[Start of section]

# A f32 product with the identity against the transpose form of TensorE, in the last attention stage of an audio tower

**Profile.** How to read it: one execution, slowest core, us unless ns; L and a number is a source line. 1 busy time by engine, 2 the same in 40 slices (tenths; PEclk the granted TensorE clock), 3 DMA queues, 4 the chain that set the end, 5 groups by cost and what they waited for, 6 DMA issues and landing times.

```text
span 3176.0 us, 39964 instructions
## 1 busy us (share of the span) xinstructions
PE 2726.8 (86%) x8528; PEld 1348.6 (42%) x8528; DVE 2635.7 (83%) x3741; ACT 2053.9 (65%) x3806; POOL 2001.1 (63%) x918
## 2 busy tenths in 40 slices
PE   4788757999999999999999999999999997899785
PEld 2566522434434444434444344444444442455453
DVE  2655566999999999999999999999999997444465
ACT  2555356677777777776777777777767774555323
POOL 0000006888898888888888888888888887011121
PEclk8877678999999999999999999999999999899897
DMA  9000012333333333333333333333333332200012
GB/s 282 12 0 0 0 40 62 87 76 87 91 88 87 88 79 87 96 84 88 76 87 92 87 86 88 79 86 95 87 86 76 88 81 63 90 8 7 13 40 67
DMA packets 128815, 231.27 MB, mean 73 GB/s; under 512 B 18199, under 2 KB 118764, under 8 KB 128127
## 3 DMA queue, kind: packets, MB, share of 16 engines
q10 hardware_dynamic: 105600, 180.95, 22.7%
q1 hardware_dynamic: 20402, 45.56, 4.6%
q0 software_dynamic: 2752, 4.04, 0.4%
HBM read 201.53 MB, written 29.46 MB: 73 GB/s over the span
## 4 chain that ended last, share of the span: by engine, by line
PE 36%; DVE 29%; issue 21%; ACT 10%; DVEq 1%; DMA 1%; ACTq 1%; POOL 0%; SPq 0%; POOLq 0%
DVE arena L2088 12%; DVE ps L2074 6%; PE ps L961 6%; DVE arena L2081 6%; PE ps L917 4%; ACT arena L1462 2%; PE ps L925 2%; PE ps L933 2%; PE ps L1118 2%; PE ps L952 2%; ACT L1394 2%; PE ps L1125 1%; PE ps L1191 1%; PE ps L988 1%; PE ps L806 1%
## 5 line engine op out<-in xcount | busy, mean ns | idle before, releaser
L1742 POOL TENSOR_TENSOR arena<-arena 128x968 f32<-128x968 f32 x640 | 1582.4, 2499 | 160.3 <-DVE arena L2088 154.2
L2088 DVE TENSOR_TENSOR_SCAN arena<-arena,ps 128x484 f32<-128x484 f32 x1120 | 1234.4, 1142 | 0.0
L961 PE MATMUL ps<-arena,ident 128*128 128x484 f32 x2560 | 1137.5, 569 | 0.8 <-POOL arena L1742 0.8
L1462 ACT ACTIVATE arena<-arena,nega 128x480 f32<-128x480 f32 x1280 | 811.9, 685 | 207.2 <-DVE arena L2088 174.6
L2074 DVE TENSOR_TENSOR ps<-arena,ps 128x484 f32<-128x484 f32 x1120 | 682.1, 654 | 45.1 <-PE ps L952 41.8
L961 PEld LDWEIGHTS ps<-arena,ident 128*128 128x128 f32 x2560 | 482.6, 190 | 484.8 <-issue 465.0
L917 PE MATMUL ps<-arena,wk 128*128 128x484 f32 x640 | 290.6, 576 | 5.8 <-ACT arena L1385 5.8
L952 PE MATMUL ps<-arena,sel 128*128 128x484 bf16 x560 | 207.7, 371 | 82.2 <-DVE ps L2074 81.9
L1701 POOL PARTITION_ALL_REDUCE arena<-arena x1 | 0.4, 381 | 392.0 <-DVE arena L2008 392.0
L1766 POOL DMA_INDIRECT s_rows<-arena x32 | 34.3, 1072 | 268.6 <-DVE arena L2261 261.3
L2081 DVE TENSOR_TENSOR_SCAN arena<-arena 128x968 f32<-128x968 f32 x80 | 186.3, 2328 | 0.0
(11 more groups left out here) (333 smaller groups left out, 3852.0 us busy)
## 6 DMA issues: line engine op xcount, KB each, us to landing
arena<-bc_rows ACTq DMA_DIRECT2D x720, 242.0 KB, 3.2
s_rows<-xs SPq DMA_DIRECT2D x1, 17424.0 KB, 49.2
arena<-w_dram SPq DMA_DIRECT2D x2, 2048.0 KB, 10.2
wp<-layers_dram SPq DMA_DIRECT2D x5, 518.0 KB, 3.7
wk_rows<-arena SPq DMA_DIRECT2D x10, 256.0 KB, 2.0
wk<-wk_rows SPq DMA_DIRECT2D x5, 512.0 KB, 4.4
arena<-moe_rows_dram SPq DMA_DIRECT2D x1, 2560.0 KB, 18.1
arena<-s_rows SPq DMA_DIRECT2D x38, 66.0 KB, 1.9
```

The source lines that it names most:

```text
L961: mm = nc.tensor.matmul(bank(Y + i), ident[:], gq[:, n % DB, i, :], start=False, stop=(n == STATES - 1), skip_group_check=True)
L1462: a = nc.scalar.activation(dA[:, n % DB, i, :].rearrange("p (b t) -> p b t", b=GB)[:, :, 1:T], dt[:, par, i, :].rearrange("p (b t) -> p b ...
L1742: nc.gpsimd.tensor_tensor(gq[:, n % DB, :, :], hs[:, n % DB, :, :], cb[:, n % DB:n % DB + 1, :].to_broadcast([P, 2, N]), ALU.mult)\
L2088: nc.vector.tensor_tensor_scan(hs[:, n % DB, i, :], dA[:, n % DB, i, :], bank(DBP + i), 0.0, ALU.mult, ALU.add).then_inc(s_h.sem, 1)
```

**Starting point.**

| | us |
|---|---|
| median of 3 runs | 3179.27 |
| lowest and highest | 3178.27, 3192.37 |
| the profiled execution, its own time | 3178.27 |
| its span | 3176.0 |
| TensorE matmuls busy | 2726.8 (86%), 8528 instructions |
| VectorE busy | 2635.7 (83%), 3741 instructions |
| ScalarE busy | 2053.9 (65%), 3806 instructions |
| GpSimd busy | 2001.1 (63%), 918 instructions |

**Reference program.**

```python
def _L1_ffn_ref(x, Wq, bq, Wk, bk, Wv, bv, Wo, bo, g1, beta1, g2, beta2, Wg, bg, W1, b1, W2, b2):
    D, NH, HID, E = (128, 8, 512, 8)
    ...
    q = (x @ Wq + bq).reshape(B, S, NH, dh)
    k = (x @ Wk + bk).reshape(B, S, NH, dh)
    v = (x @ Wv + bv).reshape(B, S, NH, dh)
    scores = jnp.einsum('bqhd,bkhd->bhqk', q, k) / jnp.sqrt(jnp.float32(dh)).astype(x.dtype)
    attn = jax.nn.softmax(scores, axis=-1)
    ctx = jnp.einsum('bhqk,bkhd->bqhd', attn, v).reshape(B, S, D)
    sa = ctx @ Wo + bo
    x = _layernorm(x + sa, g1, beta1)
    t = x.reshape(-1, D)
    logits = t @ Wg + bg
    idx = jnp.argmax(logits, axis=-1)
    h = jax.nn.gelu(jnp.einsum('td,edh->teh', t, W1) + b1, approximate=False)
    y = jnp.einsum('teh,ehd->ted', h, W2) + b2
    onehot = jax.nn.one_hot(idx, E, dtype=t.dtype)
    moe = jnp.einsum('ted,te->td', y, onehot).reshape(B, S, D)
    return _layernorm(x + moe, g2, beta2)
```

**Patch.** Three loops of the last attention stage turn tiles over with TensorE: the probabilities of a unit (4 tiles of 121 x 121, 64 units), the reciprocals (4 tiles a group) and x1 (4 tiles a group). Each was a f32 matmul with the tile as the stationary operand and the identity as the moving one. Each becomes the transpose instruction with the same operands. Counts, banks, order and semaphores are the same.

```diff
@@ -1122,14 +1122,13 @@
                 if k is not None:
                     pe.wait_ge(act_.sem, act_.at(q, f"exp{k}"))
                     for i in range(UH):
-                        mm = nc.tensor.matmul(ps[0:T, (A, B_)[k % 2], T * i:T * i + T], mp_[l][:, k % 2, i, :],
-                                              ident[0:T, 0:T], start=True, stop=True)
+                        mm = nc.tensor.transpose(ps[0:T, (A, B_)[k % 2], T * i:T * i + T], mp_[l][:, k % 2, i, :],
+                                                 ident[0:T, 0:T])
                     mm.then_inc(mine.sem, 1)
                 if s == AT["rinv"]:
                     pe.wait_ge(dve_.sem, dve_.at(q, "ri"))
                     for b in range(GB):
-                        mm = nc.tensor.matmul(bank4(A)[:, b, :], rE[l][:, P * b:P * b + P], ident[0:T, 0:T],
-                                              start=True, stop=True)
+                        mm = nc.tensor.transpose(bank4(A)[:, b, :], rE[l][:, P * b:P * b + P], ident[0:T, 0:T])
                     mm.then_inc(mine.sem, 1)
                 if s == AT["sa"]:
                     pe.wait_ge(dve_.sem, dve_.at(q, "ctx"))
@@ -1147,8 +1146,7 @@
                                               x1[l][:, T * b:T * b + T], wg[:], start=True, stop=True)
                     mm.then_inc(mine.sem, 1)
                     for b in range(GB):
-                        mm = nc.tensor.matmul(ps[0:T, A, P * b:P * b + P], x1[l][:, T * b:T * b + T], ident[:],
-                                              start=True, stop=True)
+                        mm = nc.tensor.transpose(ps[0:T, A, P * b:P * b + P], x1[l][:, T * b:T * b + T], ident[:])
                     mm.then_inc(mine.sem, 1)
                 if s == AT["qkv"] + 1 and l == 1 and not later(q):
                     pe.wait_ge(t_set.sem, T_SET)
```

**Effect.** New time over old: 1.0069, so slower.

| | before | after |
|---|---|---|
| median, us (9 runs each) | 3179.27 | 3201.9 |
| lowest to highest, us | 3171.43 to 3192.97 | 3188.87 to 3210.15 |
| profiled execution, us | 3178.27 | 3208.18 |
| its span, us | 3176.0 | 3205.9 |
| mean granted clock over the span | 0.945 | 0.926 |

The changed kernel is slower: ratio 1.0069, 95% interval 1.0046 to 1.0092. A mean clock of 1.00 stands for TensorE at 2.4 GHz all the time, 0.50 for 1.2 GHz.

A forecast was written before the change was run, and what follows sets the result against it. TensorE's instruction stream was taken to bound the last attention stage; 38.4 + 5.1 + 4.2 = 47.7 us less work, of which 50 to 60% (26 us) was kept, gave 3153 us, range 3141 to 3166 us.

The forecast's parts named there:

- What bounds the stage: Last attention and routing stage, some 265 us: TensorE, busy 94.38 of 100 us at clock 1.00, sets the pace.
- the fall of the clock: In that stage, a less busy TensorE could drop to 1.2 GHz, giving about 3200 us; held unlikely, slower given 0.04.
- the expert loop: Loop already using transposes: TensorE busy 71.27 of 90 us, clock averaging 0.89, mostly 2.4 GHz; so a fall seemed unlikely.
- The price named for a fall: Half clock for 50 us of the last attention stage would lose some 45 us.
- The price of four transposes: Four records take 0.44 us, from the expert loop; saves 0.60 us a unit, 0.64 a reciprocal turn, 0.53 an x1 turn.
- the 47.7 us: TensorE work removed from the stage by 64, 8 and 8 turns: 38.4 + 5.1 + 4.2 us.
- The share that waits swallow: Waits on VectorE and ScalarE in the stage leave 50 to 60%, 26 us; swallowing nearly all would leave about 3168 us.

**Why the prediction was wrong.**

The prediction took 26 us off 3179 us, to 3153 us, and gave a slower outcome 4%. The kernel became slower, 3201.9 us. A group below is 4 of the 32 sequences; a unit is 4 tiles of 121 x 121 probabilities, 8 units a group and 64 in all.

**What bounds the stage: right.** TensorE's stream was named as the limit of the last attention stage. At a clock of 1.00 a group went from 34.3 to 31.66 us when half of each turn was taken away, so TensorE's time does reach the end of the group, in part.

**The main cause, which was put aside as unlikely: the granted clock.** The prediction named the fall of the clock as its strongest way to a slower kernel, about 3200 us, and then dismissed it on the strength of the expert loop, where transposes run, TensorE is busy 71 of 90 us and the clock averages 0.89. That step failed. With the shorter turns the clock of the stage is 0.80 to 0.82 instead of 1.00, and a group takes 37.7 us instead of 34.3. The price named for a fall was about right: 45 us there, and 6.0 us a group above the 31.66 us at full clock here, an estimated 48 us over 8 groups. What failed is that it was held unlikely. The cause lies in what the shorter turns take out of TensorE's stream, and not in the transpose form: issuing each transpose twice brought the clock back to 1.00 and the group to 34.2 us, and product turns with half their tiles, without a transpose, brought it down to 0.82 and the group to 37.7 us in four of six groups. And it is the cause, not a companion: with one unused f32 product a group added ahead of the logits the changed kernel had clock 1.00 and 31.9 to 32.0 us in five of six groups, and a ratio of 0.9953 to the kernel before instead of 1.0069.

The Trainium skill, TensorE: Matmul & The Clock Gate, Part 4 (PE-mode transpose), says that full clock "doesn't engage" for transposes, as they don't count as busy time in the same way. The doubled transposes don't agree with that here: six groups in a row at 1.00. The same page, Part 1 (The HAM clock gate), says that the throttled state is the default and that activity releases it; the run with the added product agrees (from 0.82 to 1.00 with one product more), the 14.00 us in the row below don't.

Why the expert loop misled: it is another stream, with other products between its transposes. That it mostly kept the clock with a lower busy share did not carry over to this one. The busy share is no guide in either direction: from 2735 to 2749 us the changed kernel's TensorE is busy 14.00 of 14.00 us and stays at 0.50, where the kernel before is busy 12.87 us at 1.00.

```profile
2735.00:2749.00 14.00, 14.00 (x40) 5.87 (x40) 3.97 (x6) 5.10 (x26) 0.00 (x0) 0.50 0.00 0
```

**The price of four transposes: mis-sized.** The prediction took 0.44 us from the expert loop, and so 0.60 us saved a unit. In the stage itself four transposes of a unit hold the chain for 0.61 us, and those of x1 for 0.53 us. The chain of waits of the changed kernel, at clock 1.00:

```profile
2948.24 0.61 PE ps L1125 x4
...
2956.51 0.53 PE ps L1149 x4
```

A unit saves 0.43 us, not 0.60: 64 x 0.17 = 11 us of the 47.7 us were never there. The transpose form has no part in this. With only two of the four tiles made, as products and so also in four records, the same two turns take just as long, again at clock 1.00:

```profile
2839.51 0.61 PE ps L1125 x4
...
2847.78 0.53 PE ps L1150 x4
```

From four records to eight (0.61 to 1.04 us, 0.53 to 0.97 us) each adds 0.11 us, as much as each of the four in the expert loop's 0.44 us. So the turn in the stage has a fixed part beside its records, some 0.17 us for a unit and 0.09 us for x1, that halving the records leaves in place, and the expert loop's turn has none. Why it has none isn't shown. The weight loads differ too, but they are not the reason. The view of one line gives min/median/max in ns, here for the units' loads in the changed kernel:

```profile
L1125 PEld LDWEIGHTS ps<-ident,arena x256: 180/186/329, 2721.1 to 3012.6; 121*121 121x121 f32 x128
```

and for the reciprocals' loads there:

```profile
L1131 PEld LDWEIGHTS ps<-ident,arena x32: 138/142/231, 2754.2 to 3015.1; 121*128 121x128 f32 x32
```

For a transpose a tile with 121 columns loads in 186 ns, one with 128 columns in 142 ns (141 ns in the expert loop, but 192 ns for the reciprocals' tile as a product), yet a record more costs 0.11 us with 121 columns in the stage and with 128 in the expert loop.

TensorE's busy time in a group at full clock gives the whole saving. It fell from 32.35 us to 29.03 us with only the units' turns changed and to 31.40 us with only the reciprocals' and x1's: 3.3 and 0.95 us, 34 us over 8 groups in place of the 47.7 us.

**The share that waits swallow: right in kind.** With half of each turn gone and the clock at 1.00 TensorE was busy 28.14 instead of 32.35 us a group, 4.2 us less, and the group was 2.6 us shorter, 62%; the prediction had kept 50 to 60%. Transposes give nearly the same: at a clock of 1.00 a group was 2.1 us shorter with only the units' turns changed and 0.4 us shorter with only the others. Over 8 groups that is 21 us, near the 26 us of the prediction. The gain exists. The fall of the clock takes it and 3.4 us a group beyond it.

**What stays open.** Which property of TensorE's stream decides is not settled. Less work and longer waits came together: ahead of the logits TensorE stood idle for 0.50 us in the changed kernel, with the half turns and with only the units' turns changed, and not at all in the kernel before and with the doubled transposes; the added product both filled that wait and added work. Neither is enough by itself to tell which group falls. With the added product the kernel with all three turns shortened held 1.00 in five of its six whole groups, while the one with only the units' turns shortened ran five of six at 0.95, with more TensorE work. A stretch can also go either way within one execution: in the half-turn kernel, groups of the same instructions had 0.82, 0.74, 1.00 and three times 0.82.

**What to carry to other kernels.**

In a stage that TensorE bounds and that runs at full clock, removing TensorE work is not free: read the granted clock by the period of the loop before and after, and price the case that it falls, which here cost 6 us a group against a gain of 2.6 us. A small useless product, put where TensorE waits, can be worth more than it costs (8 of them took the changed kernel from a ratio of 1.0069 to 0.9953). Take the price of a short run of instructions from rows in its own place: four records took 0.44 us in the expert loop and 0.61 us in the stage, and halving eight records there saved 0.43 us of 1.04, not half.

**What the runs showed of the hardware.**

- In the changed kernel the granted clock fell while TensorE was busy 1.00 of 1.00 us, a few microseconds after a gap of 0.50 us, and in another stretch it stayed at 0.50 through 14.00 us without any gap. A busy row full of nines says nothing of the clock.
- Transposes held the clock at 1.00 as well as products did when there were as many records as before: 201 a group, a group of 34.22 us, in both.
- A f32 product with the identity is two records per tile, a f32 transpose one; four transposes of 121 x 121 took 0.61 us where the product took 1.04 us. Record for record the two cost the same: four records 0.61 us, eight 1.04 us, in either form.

[End of section]

PROBLEM STATEMENT: Give the lines of the material above again, exactly, from its first line through the line that contains "and landing times." and no further.

SOLUTION BELOW:
# A f32 product with the identity against the transpose form of TensorE, in the last attention stage of an audio tower

**Profile.** How to read it: one execution, slowest core, us unless ns; L and a number is a source line. 1 busy time by engine, 2 the same in 40 slices (tenths; PEclk the granted TensorE clock), 3 DMA queues, 4 the chain that set the end, 5 groups by cost and what they waited for, 6 DMA issues and landing times.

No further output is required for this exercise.